Collected data
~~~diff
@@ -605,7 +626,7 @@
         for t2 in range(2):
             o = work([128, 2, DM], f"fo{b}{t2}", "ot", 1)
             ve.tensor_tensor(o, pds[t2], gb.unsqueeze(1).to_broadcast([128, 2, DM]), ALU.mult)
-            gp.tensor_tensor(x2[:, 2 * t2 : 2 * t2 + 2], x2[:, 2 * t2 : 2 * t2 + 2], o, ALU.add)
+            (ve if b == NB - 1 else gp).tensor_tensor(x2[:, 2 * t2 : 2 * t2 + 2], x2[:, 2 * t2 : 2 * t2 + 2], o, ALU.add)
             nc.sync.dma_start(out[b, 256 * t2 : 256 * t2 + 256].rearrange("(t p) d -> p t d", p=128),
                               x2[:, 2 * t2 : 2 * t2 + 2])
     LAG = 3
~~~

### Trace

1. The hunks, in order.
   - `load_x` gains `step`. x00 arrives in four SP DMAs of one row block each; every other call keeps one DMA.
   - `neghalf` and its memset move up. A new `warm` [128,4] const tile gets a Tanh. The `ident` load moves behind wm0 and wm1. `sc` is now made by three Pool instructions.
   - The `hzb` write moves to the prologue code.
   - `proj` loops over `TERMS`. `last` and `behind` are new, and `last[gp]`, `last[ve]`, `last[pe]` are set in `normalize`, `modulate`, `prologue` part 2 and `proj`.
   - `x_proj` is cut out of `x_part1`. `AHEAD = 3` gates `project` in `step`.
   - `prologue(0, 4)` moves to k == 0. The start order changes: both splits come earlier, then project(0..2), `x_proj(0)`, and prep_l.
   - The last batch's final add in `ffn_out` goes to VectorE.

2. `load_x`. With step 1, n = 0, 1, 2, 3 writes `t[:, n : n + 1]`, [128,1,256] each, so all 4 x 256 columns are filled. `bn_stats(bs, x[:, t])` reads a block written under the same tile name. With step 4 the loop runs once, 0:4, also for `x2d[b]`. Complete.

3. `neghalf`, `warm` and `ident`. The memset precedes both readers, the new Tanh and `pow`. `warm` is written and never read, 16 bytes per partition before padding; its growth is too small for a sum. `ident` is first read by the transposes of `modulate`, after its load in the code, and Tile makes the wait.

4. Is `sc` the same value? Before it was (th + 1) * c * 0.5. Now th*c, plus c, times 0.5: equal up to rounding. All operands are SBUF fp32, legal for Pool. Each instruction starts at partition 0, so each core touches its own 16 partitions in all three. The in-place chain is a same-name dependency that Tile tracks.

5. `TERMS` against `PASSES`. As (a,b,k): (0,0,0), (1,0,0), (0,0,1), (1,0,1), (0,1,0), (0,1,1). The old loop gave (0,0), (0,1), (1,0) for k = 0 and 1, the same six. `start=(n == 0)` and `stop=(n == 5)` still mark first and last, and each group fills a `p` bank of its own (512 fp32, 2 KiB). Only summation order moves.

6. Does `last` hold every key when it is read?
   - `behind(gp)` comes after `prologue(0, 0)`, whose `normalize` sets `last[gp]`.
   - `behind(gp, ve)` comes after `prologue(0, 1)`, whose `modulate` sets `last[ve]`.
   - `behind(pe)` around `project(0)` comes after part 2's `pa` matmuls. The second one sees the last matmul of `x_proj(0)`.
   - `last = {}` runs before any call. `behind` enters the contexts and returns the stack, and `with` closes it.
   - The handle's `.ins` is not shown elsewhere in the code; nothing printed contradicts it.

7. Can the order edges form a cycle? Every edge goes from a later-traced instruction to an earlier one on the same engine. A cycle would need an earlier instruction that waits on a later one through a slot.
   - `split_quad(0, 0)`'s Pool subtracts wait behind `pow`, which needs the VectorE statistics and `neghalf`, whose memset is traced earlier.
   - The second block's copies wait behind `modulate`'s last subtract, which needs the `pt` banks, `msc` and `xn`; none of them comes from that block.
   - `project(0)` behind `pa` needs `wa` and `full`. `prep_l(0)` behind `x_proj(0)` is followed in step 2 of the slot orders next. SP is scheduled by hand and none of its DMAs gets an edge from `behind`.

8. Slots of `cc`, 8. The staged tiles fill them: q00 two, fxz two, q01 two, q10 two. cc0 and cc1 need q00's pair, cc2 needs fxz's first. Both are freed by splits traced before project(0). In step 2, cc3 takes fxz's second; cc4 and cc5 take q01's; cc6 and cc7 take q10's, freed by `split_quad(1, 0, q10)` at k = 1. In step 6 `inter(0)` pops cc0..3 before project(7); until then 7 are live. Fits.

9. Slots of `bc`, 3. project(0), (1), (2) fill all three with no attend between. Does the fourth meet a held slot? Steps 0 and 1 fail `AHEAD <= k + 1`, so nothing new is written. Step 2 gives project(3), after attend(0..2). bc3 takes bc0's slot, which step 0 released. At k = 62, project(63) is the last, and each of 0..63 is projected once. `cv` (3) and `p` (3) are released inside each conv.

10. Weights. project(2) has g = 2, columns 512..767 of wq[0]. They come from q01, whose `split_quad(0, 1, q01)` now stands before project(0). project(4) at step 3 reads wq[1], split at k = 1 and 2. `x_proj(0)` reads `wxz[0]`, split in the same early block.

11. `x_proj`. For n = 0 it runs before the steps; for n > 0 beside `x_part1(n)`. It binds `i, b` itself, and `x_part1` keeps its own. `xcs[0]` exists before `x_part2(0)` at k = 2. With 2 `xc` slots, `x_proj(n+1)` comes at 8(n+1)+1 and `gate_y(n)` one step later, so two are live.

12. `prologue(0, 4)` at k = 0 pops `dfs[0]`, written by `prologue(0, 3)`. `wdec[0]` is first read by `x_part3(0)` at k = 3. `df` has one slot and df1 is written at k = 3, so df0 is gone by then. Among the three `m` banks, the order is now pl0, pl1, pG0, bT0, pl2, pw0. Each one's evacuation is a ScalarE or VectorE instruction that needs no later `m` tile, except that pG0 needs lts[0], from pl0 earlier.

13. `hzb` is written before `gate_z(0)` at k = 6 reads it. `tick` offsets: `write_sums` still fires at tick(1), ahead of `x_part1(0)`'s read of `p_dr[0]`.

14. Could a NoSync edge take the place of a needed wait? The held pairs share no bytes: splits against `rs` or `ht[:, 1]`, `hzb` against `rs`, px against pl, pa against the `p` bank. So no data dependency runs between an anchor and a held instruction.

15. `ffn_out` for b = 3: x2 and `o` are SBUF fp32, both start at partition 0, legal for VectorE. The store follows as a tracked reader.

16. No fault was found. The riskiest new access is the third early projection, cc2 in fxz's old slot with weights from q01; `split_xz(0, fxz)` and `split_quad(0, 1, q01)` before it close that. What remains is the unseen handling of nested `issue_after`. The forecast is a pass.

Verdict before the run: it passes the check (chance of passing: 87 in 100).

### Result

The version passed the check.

- What this task involves:
Find "- The last batch's" in the entries above and copy that whole line exactly, then each line after it through the line that contains "that Tile tracks.".

- Worked solution:
   - The last batch's final add in `ffn_out` goes to VectorE.

2. `load_x`. With step 1, n = 0, 1, 2, 3 writes `t[:, n : n + 1]`, [128,1,256] each, so all 4 x 256 columns are filled. `bn_stats(bs, x[:, t])` reads a block written under the same tile name. With step 4 the loop runs once, 0:4, also for `x2d[b]`. Complete.

3. `neghalf`, `warm` and `ident`. The memset precedes both readers, the new Tanh and `pow`. `warm` is written and never read, 16 bytes per partition before padding; its growth is too small for a sum. `ident` is first read by the transposes of `modulate`, after its load in the code, and Tile makes the wait.

4. Is `sc` the same value? Before it was (th + 1) * c * 0.5. Now th*c, plus c, times 0.5: equal up to rounding. All operands are SBUF fp32, legal for Pool. Each instruction starts at partition 0, so each core touches its own 16 partitions in all three. The in-place chain is a same-name dependency that Tile tracks.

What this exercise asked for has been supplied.